[Opening Available records section]
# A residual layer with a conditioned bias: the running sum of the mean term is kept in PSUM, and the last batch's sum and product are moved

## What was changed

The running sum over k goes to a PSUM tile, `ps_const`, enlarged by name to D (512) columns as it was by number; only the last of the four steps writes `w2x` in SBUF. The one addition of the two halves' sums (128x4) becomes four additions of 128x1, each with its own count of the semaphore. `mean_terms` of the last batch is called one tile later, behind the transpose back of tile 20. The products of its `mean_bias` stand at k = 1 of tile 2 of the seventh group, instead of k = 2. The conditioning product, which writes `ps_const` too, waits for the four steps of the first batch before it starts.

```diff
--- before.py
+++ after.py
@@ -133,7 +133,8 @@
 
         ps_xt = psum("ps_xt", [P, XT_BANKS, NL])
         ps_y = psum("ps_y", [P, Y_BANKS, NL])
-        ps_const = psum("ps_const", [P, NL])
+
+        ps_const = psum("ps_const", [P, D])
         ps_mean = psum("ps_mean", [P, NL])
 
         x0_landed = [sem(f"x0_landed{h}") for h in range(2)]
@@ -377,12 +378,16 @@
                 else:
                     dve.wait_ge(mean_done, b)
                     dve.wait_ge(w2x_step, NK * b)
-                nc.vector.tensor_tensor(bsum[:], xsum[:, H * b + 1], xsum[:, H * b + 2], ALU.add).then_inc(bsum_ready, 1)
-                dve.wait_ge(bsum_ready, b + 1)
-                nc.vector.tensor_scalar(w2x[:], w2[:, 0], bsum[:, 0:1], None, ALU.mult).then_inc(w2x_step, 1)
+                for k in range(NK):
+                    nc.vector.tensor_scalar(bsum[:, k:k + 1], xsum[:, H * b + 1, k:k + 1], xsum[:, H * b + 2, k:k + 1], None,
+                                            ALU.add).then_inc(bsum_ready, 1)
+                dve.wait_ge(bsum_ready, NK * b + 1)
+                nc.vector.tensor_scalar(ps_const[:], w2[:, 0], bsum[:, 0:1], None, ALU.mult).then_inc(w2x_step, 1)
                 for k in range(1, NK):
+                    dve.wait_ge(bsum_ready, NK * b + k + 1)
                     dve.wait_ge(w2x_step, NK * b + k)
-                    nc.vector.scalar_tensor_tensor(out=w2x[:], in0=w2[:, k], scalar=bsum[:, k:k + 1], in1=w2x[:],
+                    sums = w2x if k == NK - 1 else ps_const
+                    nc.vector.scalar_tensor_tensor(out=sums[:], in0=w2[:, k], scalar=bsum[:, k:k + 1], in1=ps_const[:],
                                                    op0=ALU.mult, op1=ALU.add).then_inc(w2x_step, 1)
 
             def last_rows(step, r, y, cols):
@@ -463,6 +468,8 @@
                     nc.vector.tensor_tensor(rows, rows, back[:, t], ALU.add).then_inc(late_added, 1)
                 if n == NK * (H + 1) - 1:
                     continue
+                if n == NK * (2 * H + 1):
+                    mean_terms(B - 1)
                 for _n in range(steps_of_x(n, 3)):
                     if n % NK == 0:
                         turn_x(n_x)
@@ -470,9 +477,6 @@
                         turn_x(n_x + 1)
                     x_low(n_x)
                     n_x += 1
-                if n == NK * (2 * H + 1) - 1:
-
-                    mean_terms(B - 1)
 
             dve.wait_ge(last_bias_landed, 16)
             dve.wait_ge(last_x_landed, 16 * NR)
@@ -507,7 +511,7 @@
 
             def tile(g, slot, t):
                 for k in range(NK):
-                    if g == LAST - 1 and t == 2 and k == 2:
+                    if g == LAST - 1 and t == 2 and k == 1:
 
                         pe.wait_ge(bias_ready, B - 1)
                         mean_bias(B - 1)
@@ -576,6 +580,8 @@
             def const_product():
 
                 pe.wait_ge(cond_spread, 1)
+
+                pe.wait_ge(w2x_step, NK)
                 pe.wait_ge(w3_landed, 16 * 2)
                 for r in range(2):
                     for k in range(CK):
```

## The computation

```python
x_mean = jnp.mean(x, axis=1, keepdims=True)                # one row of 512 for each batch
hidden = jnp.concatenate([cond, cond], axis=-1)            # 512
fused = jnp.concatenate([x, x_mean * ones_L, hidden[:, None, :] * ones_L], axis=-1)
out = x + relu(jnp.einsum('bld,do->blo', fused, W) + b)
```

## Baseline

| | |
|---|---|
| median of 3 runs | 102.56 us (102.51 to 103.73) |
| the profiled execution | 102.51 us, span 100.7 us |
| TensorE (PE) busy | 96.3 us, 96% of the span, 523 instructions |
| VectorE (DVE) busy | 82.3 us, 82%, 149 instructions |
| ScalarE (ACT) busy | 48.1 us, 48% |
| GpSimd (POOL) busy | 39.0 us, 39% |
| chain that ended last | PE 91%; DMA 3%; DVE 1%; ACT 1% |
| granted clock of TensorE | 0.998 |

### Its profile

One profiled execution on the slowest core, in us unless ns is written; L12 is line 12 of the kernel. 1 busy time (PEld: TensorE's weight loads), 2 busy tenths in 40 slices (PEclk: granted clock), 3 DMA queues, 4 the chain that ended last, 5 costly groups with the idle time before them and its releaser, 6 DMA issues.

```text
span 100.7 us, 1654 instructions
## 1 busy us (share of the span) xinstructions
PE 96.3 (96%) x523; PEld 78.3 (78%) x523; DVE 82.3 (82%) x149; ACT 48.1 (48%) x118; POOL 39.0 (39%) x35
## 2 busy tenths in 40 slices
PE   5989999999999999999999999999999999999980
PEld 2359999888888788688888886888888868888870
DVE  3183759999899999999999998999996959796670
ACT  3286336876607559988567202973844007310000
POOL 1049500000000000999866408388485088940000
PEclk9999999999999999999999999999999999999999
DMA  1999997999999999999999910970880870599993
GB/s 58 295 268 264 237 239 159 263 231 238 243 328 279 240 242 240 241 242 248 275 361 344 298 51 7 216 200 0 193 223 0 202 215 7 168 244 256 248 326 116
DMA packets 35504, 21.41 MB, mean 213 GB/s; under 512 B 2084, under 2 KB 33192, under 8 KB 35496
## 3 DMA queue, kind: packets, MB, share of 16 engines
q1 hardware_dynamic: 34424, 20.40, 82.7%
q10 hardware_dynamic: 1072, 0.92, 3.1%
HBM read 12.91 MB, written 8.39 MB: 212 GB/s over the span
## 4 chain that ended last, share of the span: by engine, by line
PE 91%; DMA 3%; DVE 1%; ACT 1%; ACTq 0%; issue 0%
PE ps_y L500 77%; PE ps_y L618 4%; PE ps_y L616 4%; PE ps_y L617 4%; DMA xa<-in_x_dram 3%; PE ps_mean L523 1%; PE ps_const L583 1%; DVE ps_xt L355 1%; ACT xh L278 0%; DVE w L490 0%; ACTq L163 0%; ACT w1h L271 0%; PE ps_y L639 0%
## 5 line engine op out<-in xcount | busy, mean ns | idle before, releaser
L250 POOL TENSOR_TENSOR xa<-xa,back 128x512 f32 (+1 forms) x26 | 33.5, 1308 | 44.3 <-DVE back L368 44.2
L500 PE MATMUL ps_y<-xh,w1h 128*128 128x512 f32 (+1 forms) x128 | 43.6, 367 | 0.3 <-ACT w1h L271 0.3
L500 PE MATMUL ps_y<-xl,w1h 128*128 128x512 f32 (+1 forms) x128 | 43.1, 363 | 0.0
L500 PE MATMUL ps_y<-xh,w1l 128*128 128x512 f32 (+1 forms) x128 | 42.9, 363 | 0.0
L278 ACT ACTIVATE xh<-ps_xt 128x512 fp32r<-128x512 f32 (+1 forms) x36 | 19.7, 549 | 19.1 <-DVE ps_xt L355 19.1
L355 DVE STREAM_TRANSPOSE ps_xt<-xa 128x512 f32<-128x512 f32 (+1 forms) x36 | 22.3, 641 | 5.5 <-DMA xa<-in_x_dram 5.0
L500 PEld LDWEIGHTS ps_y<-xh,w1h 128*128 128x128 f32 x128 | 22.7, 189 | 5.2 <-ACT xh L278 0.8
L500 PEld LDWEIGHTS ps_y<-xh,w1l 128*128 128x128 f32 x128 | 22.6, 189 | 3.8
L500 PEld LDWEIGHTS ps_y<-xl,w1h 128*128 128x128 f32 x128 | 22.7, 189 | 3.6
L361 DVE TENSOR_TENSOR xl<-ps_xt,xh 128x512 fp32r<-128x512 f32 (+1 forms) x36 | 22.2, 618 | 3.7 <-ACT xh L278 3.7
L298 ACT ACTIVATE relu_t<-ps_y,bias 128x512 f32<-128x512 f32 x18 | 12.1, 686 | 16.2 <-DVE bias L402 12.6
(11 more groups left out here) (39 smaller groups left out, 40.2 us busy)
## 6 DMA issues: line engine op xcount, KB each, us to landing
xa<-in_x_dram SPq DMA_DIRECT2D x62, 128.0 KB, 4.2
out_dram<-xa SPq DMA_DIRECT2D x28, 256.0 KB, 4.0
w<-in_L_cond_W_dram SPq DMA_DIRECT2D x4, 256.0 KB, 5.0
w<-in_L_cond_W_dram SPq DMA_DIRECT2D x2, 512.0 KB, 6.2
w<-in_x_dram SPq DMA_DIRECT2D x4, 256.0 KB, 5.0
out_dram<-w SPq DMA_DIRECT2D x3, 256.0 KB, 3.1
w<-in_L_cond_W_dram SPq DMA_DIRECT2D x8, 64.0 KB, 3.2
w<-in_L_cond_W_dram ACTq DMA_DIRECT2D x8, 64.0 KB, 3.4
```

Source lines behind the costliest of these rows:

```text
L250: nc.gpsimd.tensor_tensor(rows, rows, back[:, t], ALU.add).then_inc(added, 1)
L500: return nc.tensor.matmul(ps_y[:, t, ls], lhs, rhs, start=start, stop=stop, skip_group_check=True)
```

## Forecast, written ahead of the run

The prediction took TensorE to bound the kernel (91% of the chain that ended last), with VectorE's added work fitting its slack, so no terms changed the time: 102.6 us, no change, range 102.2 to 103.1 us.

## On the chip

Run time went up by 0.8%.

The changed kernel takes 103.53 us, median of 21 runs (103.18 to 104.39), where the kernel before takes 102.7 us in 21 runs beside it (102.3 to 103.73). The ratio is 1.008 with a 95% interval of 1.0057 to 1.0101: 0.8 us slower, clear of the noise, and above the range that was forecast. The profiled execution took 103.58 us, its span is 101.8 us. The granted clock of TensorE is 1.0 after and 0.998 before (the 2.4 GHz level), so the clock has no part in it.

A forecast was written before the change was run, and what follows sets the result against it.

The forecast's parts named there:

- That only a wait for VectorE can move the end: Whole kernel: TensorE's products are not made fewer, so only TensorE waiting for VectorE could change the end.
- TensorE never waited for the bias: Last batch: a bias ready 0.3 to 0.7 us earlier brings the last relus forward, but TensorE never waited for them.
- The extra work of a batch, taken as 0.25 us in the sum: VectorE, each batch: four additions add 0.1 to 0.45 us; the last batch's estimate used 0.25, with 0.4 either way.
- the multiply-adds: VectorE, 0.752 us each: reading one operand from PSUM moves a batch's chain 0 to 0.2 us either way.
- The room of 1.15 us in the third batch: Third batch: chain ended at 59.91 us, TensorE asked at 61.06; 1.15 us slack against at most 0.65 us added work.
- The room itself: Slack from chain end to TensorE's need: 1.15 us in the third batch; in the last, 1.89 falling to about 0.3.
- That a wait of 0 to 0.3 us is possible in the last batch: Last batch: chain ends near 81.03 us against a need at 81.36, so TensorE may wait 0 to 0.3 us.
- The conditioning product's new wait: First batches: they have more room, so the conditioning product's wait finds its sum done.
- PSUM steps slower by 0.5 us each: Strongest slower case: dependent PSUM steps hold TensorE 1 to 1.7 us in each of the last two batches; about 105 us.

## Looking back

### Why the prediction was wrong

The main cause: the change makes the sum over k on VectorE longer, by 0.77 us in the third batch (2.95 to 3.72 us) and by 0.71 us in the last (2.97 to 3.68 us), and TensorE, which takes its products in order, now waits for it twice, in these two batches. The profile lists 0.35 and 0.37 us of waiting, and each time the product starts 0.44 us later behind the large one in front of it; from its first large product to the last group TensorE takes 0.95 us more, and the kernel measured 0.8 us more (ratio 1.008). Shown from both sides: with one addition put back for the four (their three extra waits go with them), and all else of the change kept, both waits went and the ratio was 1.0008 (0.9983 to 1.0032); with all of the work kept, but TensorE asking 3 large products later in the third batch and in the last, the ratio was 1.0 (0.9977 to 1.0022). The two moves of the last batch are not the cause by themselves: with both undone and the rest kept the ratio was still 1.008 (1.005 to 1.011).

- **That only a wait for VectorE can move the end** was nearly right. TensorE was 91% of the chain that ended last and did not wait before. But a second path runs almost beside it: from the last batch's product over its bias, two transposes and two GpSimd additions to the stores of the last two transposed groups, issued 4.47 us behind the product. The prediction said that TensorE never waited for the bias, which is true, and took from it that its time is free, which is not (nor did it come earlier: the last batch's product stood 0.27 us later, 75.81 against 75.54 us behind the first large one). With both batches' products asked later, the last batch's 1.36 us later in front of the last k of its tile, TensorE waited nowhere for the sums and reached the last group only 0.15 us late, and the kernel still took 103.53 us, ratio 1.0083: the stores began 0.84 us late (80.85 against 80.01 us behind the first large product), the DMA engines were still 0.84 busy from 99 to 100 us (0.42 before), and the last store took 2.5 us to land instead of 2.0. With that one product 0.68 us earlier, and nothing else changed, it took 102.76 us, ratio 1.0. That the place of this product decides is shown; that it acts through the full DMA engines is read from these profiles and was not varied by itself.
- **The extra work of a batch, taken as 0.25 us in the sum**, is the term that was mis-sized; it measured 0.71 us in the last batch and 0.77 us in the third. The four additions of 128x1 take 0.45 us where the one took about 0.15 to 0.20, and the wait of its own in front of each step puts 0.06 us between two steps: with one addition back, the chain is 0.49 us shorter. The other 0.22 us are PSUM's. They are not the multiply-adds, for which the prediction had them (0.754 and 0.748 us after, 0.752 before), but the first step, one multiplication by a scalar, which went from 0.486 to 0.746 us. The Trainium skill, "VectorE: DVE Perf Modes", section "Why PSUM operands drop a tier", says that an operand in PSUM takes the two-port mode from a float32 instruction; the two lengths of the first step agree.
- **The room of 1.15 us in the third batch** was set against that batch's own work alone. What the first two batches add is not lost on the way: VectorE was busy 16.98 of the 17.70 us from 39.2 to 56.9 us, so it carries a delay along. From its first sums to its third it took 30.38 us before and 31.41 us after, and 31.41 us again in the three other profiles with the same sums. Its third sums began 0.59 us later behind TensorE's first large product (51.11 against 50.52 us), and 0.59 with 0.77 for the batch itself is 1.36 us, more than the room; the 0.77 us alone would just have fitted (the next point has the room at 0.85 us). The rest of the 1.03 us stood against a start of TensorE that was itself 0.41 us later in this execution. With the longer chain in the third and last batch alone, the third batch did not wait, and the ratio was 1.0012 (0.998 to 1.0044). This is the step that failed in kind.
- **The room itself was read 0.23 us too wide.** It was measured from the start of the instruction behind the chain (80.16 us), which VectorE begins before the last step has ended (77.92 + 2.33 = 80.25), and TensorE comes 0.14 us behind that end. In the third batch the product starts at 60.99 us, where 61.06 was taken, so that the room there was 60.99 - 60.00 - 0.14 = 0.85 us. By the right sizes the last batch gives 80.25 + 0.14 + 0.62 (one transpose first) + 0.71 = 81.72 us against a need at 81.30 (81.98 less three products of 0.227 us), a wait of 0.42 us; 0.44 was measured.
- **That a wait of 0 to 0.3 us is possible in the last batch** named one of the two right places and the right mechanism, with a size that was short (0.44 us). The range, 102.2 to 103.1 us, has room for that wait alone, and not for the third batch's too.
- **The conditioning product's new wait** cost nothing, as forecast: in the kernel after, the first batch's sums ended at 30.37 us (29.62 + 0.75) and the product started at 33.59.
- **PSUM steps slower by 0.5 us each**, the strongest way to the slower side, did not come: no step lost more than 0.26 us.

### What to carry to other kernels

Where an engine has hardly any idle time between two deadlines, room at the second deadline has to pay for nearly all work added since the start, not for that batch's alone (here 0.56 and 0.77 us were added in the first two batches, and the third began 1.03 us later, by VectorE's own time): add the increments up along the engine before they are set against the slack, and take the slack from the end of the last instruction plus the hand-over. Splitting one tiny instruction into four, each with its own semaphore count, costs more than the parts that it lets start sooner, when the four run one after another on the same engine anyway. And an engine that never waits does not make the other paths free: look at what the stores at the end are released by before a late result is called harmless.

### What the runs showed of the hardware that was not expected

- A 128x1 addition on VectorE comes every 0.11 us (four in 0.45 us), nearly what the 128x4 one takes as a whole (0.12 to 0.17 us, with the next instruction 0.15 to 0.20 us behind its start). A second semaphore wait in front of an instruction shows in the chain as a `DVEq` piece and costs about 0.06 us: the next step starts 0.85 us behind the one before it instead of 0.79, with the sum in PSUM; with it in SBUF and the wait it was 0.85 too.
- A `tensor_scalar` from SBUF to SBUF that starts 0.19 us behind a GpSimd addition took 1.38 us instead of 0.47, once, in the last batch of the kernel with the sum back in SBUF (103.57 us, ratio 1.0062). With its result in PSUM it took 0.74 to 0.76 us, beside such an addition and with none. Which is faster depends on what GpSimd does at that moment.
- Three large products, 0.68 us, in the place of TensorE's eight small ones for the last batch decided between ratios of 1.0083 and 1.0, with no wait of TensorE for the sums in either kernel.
[Closing Available records section]
A line qualifies when it holds the word "called"; report all qualifying lines from the records above.

# The completed task
The running sum over k goes to a PSUM tile, `ps_const`, enlarged by name to D (512) columns as it was by number; only the last of the four steps writes `w2x` in SBUF. The one addition of the two halves' sums (128x4) becomes four additions of 128x1, each with its own count of the semaphore. `mean_terms` of the last batch is called one tile later, behind the transpose back of tile 20. The products of its `mean_bias` stand at k = 1 of tile 2 of the seventh group, instead of k = 2. The conditioning product, which writes `ps_const` too, waits for the four steps of the first batch before it starts.
Where an engine has hardly any idle time between two deadlines, room at the second deadline has to pay for nearly all work added since the start, not for that batch's alone (here 0.56 and 0.77 us were added in the first two batches, and the third began 1.03 us later, by VectorE's own time): add the increments up along the engine before they are set against the slack, and take the slack from the end of the last instruction plus the hand-over. Splitting one tiny instruction into four, each with its own semaphore count, costs more than the parts that it lets start sooner, when the four run one after another on the same engine anyway. And an engine that never waits does not make the other paths free: look at what the stores at the end are released by before a late result is called harmless.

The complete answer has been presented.